* [What to produce]
Below are some records. Return exactly the lines from the one with "- Start: Set-up: first" to the one with "- *Start: right.*", and nothing else.

Items from a data source

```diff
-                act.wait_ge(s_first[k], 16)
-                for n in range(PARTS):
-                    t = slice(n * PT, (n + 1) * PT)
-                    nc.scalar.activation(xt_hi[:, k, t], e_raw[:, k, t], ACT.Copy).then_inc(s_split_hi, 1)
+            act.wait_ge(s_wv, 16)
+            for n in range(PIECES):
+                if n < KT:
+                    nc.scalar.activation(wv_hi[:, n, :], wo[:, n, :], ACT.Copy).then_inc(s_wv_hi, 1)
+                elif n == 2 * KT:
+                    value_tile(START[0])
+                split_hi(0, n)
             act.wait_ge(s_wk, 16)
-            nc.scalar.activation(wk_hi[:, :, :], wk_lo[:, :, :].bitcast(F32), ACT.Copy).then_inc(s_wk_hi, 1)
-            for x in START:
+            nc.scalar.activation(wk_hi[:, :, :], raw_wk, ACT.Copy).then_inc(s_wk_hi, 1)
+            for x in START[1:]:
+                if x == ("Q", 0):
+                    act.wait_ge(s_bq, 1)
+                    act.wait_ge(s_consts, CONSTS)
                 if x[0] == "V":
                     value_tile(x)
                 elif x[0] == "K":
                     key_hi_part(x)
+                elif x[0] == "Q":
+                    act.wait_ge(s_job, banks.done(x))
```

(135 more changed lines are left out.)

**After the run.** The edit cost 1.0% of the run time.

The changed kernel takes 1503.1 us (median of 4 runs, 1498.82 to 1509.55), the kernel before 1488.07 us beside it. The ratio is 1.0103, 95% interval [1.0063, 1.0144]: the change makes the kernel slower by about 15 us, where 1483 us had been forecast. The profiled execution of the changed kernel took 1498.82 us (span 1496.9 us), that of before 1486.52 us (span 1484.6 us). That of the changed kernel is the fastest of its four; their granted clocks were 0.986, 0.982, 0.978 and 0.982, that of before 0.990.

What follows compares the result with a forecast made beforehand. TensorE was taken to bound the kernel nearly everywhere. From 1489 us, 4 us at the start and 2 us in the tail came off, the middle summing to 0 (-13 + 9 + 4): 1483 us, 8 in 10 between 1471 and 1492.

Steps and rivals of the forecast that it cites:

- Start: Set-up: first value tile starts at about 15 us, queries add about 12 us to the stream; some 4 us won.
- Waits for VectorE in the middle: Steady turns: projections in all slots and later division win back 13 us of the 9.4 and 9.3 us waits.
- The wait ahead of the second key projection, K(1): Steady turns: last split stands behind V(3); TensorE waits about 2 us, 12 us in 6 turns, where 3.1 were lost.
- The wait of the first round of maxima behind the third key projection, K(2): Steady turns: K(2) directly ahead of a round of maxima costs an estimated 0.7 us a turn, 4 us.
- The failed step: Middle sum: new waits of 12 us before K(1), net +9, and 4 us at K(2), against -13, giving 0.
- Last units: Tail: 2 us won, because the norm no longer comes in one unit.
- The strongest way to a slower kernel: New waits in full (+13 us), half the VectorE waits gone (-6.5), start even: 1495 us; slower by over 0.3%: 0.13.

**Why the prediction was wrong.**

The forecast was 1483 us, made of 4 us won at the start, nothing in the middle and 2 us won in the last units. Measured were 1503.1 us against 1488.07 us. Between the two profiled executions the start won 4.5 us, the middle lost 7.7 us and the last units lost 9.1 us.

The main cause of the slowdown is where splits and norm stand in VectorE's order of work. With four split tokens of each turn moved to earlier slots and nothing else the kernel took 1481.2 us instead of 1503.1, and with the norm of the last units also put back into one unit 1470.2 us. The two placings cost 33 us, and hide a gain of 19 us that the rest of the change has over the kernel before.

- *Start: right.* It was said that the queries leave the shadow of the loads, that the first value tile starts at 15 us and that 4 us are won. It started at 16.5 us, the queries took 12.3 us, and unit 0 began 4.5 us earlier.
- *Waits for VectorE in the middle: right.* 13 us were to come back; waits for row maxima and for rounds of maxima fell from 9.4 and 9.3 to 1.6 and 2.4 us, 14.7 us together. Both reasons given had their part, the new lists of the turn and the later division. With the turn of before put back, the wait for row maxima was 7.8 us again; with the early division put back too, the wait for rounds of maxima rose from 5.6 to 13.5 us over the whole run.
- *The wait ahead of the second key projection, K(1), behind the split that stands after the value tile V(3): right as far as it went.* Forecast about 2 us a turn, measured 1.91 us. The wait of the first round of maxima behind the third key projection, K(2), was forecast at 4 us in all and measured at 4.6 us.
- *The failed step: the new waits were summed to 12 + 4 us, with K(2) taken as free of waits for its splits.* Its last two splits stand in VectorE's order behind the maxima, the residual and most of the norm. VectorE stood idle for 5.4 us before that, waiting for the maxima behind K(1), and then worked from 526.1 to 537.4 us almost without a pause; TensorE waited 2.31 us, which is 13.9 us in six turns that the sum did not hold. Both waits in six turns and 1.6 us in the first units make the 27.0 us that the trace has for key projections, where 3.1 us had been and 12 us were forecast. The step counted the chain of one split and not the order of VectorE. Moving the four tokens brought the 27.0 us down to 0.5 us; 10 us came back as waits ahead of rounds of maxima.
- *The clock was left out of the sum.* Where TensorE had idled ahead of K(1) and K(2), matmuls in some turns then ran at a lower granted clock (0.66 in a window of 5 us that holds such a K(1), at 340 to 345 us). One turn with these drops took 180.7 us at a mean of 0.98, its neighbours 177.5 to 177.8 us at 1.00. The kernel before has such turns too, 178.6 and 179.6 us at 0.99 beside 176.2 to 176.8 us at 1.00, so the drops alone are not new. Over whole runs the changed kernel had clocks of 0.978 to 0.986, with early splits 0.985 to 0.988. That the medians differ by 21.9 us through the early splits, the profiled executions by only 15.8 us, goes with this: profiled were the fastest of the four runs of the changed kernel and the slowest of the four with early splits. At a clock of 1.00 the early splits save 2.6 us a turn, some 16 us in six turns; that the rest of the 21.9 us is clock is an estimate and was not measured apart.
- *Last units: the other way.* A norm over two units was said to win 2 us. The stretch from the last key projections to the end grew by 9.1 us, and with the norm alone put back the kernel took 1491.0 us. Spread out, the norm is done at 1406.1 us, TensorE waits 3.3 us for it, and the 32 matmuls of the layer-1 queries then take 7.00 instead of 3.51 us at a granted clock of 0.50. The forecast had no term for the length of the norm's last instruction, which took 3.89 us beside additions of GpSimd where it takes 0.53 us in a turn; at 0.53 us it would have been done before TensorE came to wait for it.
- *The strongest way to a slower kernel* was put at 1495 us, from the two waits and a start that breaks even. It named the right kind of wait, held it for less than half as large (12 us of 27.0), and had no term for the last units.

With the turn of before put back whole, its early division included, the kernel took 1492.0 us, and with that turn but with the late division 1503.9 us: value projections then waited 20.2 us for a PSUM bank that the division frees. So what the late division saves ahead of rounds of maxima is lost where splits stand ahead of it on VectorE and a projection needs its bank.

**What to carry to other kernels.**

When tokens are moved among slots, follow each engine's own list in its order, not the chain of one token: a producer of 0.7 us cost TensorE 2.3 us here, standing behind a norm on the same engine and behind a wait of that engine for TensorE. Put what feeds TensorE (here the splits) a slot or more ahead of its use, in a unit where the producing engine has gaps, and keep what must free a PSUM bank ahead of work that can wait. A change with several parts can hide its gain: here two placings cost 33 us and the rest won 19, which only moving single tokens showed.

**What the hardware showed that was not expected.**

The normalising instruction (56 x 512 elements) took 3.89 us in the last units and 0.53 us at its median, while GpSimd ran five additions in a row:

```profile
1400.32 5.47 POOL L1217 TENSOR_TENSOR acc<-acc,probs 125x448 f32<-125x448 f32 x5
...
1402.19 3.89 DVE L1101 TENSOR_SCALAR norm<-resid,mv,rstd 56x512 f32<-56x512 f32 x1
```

* [Reply to the task]
- Start: Set-up: first value tile starts at about 15 us, queries add about 12 us to the stream; some 4 us won.
- Waits for VectorE in the middle: Steady turns: projections in all slots and later division win back 13 us of the 9.4 and 9.3 us waits.
- The wait ahead of the second key projection, K(1): Steady turns: last split stands behind V(3); TensorE waits about 2 us, 12 us in 6 turns, where 3.1 were lost.
- The wait of the first round of maxima behind the third key projection, K(2): Steady turns: K(2) directly ahead of a round of maxima costs an estimated 0.7 us a turn, 4 us.
- The failed step: Middle sum: new waits of 12 us before K(1), net +9, and 4 us at K(2), against -13, giving 0.
- Last units: Tail: 2 us won, because the norm no longer comes in one unit.
- The strongest way to a slower kernel: New waits in full (+13 us), half the VectorE waits gone (-6.5), start even: 1495 us; slower by over 0.3%: 0.13.

**Why the prediction was wrong.**

The forecast was 1483 us, made of 4 us won at the start, nothing in the middle and 2 us won in the last units. Measured were 1503.1 us against 1488.07 us. Between the two profiled executions the start won 4.5 us, the middle lost 7.7 us and the last units lost 9.1 us.

The main cause of the slowdown is where splits and norm stand in VectorE's order of work. With four split tokens of each turn moved to earlier slots and nothing else the kernel took 1481.2 us instead of 1503.1, and with the norm of the last units also put back into one unit 1470.2 us. The two placings cost 33 us, and hide a gain of 19 us that the rest of the change has over the kernel before.

- *Start: right.* It was said that the queries leave the shadow of the loads, that the first value tile starts at 15 us and that 4 us are won. It started at 16.5 us, the queries took 12.3 us, and unit 0 began 4.5 us earlier.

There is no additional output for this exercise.